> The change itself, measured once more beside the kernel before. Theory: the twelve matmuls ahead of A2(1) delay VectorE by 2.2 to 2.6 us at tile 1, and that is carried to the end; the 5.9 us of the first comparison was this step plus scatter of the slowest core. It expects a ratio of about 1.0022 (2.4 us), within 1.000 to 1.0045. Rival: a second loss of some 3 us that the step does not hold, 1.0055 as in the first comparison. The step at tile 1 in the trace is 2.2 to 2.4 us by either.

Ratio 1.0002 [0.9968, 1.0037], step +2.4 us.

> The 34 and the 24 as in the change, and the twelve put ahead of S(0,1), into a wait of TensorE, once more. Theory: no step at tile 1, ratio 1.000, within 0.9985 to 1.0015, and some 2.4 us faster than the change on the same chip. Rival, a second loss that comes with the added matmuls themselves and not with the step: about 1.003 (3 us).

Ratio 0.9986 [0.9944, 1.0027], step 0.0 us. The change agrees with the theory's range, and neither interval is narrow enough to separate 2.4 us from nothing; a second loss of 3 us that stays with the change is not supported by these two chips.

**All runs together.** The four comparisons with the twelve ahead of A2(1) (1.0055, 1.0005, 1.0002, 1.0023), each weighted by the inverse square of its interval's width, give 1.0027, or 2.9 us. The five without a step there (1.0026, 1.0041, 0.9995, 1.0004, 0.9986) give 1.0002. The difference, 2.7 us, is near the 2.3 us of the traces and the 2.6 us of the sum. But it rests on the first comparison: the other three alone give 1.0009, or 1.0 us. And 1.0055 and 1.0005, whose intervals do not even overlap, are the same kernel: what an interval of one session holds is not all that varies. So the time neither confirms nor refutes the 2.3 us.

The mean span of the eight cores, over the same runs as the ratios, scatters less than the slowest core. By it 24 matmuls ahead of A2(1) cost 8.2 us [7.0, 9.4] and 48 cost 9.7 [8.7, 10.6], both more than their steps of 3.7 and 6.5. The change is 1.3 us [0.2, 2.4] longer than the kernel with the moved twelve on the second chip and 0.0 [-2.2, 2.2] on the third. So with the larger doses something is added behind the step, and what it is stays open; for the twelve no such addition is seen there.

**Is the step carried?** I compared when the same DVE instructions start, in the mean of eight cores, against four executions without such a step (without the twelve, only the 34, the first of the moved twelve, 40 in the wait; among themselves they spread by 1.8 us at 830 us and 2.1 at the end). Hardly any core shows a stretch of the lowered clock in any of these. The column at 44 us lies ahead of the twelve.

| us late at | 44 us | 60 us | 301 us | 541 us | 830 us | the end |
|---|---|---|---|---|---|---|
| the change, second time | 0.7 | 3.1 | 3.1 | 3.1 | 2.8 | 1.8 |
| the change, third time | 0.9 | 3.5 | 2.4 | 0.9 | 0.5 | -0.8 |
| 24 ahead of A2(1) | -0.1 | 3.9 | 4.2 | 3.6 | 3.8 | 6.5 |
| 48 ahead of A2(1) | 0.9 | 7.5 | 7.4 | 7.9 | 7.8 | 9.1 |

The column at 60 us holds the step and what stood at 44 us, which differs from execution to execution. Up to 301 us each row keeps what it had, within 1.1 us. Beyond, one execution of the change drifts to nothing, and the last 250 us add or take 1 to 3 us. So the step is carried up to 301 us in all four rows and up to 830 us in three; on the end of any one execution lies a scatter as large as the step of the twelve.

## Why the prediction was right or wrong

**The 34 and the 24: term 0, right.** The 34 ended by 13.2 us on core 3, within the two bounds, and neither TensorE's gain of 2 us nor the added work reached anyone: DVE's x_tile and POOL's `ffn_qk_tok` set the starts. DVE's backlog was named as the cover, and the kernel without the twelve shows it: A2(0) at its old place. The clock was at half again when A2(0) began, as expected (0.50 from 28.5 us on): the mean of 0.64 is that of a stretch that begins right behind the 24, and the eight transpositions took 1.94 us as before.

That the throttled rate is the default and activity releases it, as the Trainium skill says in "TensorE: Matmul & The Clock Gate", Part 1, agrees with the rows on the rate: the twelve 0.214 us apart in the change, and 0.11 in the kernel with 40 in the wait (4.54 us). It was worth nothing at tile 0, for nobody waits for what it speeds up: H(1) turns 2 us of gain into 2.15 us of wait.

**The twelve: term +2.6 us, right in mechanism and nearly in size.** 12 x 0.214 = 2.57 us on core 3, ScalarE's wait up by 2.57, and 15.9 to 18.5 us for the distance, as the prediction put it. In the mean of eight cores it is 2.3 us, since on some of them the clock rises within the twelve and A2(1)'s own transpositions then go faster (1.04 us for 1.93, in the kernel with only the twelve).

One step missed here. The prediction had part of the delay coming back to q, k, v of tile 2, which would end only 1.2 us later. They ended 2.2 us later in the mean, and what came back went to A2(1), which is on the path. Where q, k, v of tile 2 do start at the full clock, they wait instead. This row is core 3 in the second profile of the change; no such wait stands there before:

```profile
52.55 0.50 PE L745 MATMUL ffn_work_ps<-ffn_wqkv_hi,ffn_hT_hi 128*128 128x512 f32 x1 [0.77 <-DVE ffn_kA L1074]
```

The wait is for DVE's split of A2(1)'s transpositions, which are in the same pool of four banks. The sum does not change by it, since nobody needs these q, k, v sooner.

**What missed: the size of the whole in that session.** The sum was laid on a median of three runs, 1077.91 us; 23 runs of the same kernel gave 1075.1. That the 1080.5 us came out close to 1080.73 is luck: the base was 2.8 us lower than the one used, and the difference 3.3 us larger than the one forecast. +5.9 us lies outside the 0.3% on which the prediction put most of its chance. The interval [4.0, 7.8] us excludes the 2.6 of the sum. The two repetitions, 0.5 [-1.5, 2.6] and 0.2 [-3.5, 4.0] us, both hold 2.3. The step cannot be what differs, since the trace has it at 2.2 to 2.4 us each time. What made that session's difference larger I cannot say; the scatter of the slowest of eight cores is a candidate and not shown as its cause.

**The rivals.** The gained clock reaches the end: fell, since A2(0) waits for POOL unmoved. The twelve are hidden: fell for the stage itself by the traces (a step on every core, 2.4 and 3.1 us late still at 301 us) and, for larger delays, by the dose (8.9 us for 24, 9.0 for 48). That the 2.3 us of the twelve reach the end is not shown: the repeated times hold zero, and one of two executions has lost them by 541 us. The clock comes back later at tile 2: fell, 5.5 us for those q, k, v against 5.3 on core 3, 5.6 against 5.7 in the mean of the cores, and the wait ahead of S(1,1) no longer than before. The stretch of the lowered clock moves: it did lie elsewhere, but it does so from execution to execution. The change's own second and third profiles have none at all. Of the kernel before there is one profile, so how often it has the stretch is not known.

────────────────

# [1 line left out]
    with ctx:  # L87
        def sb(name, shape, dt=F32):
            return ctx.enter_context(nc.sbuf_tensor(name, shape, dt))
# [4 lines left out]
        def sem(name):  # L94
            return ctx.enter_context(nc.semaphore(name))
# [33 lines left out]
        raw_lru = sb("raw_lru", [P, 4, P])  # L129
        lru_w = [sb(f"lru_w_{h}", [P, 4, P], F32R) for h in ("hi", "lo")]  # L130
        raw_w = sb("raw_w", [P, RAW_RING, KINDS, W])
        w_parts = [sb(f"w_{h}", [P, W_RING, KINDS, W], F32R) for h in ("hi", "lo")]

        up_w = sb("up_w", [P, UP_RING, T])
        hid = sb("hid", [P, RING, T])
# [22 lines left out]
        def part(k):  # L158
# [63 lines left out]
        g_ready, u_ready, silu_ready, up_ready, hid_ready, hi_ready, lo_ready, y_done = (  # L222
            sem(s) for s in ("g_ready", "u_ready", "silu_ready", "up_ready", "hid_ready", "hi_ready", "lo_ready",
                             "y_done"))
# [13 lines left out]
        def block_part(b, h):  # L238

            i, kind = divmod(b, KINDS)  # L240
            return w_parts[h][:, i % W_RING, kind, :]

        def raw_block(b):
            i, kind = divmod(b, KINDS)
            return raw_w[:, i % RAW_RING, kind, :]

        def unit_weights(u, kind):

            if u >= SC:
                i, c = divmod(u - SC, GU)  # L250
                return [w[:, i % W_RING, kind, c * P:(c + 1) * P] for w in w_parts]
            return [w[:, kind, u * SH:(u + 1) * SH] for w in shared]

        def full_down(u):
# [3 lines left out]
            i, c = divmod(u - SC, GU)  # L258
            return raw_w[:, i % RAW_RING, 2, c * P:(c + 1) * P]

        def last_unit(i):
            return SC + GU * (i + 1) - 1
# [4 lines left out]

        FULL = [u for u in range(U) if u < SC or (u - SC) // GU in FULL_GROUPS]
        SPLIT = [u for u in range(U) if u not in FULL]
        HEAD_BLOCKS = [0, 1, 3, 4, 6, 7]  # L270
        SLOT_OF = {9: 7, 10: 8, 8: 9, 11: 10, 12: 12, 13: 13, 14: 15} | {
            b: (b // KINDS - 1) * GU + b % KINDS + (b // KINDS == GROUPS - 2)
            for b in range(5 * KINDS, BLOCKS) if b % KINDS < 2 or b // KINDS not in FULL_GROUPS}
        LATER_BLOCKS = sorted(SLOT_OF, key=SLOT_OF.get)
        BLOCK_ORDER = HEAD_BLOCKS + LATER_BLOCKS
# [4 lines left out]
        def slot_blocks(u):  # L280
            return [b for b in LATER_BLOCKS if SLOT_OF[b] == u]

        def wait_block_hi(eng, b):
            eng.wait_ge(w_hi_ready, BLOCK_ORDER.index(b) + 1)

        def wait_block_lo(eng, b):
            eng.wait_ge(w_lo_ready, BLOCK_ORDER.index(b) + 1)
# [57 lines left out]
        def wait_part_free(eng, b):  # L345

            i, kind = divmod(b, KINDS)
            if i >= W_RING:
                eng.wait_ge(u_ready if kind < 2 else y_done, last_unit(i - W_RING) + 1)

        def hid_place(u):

────────────────

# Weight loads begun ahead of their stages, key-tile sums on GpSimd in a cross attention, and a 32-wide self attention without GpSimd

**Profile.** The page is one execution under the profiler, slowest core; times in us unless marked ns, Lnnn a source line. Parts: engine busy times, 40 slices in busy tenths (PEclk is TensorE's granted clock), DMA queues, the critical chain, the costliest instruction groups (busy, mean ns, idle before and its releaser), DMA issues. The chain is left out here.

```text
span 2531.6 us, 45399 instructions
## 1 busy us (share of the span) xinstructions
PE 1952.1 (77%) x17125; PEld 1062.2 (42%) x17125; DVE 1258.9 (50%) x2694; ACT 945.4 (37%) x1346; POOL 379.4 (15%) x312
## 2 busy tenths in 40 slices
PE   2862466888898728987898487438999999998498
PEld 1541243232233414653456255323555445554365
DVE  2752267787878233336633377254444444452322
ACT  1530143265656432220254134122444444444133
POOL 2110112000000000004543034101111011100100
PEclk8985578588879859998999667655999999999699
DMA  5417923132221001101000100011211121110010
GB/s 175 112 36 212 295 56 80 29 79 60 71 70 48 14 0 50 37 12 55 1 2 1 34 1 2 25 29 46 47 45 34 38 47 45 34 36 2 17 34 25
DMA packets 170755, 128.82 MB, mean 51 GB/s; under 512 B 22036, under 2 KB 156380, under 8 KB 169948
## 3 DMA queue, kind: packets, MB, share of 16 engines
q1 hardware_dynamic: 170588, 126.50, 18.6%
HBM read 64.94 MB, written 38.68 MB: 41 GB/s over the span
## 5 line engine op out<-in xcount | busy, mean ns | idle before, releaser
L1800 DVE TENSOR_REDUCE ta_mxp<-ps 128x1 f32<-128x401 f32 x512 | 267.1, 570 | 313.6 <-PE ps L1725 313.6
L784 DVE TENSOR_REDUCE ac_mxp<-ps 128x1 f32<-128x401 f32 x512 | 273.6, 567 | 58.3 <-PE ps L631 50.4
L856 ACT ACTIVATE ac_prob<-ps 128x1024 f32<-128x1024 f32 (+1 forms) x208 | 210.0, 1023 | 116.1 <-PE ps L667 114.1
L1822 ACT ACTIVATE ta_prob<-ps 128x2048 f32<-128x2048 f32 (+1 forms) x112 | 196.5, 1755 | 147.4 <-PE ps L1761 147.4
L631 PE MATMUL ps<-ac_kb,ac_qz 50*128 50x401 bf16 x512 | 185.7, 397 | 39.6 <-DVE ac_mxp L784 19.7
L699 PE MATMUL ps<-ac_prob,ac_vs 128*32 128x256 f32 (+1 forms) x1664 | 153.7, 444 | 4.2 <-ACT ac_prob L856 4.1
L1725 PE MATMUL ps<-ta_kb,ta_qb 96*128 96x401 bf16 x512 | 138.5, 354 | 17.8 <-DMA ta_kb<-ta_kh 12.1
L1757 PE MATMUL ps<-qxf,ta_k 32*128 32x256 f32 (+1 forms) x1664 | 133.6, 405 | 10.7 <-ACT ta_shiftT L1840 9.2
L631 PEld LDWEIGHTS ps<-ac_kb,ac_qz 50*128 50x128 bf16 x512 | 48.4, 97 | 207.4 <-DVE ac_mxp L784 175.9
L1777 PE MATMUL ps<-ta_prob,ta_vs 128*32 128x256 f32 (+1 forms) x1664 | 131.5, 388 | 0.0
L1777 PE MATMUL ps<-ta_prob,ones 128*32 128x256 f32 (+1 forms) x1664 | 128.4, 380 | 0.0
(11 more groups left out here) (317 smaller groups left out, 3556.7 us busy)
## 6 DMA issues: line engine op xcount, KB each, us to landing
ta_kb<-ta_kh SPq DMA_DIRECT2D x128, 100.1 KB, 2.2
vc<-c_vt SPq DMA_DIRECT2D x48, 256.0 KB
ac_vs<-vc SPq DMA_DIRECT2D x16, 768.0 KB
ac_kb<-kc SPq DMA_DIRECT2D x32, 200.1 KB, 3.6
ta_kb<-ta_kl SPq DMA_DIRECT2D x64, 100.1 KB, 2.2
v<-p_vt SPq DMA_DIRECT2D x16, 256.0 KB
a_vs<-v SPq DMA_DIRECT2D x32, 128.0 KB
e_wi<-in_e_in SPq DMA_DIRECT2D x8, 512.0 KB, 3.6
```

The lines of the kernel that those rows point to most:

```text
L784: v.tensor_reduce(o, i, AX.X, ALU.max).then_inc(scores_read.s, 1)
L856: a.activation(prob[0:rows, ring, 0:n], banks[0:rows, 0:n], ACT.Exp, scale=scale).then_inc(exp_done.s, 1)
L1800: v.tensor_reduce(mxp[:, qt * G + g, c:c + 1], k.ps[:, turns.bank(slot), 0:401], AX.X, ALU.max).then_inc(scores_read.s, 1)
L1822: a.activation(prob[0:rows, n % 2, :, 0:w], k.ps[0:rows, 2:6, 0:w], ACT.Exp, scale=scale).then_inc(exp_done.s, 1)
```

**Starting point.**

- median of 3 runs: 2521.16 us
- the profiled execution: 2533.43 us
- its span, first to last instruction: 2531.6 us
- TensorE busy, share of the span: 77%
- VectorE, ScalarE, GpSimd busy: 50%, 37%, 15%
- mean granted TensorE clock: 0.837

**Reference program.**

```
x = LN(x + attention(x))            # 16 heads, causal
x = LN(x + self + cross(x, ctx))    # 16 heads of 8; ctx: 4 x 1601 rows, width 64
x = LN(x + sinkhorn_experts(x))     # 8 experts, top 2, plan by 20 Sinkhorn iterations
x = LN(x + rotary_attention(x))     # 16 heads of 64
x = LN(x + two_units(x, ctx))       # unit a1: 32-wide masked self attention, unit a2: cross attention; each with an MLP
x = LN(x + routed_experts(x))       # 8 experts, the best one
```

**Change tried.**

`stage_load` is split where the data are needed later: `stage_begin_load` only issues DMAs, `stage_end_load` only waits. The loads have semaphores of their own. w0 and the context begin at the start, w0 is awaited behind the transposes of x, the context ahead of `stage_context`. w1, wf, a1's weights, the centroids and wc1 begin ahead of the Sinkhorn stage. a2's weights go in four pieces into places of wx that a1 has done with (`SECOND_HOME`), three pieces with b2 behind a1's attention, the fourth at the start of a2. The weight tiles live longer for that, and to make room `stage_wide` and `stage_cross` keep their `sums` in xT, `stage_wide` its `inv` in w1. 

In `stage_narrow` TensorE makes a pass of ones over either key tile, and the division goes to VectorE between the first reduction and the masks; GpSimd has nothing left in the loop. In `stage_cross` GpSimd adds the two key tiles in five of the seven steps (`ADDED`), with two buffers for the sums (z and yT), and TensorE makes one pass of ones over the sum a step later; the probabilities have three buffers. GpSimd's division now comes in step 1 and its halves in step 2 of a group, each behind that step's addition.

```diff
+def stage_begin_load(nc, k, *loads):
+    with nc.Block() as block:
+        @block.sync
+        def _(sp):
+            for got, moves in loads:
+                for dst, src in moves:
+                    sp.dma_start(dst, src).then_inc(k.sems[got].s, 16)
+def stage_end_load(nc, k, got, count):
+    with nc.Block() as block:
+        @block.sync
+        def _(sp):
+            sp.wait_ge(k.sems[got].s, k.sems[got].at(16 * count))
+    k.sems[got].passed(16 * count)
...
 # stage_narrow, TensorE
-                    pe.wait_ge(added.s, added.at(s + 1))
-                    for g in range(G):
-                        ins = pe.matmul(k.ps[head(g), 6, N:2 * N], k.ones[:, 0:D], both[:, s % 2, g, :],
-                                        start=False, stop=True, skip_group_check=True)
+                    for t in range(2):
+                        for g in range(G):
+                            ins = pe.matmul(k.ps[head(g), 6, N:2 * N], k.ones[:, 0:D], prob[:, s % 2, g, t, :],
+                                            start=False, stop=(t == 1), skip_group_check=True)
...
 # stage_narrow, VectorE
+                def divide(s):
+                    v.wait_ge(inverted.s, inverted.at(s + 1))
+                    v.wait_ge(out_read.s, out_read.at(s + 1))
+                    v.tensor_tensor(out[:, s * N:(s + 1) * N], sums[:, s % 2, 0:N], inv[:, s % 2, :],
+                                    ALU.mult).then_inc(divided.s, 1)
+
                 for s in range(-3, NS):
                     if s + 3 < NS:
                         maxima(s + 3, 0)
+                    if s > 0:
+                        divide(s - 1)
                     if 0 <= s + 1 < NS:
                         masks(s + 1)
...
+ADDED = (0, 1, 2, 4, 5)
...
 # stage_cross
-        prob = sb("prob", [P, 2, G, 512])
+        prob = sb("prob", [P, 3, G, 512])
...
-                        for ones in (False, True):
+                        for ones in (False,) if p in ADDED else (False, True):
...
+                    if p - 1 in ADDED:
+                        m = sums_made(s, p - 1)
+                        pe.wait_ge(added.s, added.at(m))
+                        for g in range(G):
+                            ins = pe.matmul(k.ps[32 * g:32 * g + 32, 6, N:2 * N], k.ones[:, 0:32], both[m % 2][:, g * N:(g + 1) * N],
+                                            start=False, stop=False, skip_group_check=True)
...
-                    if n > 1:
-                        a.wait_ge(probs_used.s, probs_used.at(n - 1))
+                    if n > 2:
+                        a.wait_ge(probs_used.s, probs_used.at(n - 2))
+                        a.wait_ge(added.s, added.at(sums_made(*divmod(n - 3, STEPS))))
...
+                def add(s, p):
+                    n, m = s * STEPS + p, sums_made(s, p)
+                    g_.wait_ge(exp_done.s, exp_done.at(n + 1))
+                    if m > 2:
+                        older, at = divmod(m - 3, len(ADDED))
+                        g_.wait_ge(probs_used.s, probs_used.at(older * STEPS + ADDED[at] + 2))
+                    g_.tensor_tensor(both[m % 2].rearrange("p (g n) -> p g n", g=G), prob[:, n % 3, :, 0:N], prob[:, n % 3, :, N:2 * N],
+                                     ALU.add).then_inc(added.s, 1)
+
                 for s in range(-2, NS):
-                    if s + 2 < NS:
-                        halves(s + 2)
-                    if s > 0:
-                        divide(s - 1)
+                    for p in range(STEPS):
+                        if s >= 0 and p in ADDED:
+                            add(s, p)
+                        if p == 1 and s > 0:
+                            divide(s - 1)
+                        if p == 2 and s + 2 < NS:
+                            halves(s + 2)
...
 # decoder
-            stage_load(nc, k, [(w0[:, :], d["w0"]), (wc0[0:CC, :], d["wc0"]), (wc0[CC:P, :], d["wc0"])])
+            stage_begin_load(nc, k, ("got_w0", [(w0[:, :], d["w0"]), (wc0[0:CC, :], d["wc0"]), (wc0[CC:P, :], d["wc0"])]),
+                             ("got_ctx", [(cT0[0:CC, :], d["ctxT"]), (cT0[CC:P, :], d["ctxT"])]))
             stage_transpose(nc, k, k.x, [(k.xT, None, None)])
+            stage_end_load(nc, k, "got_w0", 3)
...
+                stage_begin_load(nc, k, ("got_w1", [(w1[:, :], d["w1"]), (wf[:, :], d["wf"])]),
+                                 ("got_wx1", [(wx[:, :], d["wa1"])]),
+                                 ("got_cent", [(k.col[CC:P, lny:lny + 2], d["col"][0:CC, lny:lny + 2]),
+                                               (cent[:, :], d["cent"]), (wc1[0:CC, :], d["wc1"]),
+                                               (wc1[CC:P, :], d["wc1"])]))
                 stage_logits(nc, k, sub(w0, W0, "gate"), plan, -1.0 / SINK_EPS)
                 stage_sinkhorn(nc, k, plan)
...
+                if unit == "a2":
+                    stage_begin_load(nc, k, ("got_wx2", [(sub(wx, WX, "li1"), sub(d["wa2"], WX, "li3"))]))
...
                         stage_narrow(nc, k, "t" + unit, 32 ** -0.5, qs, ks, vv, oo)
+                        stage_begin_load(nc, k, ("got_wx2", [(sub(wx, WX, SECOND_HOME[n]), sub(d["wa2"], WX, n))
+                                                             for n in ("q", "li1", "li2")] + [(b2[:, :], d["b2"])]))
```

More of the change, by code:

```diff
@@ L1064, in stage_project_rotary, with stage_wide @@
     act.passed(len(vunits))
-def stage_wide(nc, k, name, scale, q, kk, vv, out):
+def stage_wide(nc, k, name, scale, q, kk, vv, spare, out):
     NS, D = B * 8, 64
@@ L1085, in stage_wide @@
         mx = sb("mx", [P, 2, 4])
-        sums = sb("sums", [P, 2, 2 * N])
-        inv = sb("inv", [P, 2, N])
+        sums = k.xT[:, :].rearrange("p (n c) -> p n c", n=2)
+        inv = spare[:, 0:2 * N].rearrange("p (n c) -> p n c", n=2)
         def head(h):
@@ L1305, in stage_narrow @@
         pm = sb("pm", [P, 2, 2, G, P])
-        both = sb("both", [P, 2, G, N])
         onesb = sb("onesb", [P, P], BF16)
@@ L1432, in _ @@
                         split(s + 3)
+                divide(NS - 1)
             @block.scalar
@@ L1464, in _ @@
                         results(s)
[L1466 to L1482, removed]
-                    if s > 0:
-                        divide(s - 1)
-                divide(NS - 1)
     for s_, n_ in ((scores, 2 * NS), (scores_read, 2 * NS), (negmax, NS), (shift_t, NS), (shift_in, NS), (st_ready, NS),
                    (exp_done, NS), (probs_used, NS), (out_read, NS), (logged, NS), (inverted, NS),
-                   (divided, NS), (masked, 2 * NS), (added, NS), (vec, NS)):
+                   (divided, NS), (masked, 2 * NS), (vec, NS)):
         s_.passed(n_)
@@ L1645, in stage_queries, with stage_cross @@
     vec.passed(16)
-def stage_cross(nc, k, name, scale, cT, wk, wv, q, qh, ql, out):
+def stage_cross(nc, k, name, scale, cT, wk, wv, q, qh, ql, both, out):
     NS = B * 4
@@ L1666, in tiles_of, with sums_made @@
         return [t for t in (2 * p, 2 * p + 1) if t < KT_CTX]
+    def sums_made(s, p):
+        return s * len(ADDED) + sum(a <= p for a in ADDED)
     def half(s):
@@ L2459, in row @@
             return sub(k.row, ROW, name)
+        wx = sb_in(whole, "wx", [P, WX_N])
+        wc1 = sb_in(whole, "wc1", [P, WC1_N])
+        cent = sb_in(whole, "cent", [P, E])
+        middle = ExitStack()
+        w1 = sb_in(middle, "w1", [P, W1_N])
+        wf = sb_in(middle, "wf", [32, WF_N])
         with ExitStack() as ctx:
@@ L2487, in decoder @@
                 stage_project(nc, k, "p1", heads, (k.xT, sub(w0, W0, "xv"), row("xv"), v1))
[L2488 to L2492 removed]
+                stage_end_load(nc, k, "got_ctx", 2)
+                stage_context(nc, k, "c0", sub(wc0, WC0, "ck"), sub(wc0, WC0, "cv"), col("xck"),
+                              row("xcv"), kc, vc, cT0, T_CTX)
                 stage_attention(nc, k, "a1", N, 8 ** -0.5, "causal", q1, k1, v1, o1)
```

────────────────

EXERCISE INSTRUCTIONS
Wherever a line contains the string "divided", copy that line from the data.

YOUR RESPONSE
+                                    ALU.mult).then_inc(divided.s, 1)
-                   (divided, NS), (masked, 2 * NS), (added, NS), (vec, NS)):
+                   (divided, NS), (masked, 2 * NS), (vec, NS)):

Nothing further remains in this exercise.